=== Exercise directions ===
For the word "groups", tally the lines of the data that contain it and give the tally alone.

*** Opening Data to process ***

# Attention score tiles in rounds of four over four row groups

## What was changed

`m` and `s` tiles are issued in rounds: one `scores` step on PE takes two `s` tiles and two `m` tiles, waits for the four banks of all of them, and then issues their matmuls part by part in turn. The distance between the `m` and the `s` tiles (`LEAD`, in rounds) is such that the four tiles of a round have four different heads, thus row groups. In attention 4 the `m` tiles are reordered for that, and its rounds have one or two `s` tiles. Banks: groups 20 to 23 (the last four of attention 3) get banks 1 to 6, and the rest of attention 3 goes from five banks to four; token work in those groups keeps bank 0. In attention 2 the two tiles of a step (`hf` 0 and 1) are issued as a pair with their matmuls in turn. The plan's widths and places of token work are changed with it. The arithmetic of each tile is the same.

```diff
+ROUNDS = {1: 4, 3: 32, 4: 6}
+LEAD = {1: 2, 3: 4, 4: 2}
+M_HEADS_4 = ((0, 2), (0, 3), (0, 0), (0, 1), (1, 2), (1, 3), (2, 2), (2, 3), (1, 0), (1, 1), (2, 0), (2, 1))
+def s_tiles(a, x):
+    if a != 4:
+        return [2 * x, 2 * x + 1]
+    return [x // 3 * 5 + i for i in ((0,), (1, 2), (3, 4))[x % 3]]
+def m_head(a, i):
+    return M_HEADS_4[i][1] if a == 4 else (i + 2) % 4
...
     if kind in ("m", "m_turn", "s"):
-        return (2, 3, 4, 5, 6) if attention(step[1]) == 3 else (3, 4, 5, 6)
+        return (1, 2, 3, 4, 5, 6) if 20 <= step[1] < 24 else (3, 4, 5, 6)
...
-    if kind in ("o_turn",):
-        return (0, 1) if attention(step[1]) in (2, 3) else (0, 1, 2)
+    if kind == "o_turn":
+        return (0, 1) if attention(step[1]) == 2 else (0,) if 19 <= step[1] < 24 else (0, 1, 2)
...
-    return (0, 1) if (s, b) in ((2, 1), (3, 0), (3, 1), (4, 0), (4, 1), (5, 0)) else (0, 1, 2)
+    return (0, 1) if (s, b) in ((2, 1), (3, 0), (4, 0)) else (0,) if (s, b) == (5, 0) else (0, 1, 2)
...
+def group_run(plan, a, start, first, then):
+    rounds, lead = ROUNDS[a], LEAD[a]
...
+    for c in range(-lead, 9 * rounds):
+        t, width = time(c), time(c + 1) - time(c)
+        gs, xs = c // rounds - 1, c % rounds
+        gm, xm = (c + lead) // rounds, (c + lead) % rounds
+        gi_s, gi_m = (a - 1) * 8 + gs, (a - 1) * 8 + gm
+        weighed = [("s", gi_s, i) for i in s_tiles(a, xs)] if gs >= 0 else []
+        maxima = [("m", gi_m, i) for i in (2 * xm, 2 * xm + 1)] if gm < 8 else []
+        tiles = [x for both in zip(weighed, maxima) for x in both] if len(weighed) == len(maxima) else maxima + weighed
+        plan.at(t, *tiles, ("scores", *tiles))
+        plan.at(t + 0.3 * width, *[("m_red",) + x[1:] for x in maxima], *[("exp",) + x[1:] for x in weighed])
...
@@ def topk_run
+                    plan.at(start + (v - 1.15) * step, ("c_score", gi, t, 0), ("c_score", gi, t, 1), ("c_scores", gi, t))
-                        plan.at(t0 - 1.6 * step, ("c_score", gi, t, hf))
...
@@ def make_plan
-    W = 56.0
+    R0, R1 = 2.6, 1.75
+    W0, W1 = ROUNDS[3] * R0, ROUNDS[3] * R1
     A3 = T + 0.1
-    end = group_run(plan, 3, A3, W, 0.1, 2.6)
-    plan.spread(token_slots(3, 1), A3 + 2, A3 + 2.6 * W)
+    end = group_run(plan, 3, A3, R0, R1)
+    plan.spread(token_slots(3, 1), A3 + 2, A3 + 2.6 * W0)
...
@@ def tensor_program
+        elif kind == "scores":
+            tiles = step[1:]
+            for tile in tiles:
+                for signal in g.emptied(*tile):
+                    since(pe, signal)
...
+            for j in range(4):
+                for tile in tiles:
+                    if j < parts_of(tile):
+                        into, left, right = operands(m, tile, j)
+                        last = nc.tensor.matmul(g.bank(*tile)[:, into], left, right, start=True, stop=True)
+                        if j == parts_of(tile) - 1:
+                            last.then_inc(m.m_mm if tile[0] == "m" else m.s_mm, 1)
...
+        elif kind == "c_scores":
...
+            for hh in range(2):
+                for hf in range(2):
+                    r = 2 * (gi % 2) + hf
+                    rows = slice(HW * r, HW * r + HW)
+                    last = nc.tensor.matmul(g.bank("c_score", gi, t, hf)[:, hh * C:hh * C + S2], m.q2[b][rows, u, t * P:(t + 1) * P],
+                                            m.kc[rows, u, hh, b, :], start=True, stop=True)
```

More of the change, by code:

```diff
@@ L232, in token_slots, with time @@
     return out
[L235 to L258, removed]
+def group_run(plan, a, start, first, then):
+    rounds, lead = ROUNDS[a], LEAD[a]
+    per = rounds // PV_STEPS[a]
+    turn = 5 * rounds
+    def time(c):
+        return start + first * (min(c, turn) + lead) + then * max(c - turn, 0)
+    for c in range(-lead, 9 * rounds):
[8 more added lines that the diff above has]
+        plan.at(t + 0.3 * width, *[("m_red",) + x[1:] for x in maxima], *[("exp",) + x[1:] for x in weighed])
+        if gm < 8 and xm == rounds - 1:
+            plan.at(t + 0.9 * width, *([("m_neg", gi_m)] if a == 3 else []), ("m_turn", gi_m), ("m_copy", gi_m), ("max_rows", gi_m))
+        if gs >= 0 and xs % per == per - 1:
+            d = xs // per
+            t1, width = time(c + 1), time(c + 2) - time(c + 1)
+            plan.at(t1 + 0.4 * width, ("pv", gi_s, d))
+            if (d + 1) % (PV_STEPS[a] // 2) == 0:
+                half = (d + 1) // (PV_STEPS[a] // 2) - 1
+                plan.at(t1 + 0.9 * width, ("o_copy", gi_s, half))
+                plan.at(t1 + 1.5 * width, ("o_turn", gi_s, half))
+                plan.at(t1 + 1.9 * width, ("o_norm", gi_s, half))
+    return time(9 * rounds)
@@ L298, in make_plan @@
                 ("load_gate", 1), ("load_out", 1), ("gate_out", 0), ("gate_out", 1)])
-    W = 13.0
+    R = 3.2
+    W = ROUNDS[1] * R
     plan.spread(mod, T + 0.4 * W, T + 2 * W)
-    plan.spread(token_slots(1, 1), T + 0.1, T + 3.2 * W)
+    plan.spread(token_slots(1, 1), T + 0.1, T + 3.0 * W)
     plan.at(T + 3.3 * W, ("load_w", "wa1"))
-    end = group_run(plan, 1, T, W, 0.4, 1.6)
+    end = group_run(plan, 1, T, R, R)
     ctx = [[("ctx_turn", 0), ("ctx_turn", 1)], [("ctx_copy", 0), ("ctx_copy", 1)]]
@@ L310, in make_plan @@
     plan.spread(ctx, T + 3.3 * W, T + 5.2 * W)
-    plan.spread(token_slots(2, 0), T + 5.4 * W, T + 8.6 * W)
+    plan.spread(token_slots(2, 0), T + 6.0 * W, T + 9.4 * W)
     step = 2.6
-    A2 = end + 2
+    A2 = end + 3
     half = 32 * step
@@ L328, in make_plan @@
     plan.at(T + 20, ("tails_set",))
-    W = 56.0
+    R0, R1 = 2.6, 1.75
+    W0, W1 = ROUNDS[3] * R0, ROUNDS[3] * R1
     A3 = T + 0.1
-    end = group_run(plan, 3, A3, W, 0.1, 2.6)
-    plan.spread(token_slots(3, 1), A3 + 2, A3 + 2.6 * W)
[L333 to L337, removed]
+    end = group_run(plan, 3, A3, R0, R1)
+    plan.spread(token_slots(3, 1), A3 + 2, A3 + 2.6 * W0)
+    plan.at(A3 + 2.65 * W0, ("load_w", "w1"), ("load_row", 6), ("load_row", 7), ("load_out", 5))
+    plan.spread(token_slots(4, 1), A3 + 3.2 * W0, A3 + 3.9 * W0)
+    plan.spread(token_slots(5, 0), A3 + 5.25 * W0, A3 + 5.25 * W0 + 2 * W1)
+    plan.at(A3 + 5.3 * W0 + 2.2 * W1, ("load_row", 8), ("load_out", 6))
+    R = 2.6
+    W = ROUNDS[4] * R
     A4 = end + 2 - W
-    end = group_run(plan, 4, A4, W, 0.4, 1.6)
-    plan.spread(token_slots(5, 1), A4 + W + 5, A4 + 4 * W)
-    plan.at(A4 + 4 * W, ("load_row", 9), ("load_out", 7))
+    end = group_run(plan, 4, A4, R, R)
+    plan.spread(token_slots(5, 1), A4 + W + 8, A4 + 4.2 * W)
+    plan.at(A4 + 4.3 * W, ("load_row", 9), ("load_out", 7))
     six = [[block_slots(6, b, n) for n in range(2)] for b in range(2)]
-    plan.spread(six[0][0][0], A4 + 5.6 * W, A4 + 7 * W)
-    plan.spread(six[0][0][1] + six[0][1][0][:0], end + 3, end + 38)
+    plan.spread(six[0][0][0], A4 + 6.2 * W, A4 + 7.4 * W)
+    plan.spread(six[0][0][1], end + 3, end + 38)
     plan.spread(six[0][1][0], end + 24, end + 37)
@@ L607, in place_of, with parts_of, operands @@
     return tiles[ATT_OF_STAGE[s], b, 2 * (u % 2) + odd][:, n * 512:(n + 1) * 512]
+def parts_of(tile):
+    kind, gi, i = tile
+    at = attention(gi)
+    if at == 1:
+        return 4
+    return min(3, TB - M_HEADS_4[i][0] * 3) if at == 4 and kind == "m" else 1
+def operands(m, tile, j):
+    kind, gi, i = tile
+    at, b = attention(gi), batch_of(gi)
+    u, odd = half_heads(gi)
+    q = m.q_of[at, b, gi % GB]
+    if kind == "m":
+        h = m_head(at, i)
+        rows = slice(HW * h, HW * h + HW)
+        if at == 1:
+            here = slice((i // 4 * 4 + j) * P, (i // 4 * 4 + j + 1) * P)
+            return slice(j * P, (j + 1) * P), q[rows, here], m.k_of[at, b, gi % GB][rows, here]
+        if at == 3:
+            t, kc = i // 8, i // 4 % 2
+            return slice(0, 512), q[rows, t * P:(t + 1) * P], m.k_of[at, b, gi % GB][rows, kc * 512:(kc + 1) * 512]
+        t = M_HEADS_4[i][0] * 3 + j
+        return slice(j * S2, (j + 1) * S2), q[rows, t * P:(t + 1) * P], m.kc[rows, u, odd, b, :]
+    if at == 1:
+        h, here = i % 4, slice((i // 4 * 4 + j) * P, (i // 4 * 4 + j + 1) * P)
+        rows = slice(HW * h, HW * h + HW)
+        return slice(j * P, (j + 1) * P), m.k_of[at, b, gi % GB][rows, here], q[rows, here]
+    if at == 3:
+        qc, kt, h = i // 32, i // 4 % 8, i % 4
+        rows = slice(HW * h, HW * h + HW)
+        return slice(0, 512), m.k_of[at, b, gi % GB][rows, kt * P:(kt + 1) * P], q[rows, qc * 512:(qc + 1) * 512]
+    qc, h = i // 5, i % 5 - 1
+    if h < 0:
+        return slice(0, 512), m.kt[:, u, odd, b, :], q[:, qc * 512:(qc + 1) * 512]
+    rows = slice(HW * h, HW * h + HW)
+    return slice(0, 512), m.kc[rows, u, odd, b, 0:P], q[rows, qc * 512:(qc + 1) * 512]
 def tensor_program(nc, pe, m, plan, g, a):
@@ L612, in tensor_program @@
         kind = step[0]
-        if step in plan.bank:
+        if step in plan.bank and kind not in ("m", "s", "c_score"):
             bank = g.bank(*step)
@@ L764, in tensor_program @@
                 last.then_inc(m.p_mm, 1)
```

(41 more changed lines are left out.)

*** Closing Data to process ***

=== Response area ===
2